Investors might be somewhat sceptical on the last point. Taxes remain high by international standards – in part to fund an ambitious state pension scheme and the accelerated infrastructural and social investment programme. Interest rates are also substantially higher at 9.25 per cent, despite a 4.5 percentage point cut by the central bank in the current cycle. Local sources say rates are unlikely to go much lower.

The Irish business executives currently visiting the country as part of the Ernst Young Entrepreneur of the Year awards CEO retreat, have been surprised by some of the real business opportunities open to even small foreign companies. Many of the group had travelled with little or no expectation of doing business in Brazil but a number are now mulling potential deals.

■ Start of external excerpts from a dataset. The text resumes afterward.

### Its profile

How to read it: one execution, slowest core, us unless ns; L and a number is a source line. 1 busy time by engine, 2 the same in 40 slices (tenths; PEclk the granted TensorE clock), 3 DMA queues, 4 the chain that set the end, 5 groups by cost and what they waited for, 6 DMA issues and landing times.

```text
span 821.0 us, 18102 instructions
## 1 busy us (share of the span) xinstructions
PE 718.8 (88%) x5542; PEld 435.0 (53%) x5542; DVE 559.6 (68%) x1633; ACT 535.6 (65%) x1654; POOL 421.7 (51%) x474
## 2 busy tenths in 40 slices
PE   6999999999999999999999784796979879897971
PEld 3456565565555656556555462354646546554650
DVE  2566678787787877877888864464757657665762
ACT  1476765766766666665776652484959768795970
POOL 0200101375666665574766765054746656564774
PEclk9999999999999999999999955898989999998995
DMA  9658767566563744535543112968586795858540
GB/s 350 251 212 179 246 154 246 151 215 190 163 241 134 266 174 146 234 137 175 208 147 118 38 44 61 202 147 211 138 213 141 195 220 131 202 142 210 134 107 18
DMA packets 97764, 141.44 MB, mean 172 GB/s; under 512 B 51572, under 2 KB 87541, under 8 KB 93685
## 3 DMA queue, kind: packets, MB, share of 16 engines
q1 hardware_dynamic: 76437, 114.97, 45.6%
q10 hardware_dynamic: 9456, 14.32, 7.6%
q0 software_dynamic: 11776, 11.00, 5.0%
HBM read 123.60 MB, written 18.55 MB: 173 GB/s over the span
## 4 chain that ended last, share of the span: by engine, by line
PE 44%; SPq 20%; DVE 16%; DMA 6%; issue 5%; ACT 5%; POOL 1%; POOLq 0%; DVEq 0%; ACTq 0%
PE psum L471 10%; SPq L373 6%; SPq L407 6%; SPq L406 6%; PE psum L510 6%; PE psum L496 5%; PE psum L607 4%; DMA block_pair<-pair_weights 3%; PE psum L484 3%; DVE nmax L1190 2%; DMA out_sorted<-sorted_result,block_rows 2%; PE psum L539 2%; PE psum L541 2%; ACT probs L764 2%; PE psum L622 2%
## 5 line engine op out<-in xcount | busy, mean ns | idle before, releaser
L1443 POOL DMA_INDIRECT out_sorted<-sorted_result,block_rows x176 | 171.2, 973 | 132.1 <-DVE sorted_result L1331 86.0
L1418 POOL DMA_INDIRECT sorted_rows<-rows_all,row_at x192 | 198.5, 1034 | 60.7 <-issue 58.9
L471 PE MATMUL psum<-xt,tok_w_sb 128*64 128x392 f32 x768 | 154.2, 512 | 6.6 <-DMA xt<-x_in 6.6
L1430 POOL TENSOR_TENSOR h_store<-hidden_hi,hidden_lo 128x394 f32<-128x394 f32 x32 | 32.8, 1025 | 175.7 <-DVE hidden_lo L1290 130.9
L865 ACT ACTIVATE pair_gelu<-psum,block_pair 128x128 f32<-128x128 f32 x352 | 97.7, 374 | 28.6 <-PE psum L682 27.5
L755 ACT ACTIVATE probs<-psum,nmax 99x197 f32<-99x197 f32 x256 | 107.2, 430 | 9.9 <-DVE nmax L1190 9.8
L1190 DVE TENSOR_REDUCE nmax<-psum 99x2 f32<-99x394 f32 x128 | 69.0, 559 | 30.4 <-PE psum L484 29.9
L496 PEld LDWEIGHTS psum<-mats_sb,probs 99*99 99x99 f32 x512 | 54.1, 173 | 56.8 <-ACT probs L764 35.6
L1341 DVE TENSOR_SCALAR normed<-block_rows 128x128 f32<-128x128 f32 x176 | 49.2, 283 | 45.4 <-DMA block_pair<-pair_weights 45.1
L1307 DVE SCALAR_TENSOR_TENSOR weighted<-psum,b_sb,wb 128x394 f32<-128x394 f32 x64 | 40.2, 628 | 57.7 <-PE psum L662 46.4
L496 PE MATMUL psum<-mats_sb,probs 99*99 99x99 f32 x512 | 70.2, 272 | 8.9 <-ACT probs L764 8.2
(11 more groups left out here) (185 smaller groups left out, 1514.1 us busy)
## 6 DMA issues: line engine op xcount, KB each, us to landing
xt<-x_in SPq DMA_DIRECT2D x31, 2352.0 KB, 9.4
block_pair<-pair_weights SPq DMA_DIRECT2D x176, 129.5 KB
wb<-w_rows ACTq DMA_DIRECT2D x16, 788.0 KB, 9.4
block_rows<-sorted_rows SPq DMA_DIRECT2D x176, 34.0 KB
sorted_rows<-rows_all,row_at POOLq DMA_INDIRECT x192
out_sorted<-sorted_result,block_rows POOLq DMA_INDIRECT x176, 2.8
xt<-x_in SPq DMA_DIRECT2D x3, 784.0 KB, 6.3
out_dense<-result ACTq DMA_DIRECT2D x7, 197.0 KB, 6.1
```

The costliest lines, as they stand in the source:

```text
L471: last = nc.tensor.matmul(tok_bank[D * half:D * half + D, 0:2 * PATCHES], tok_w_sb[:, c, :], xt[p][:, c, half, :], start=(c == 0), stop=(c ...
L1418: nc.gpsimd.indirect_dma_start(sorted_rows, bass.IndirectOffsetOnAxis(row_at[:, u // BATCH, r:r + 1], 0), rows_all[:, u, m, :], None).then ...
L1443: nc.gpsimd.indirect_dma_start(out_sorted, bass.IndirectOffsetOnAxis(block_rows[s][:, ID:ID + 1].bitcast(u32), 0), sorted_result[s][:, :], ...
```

However, their meetings with counterparts in Brazil have also confirmed that, for all its recent advances and the assurances of senior local officials, business practices here, at times, remain less than transparent.

Brazil may well be a future economic powerhouse but, for now, it is concentrating putting in place the structures needed to compete with those more developed economies.

“We have to keep working very hard to be more competitive in an increasingly globalised market,” Levy acknowledges, pointing particularly to the need for a better trained, more efficient workforce, “but people in Brazil are not complacent.”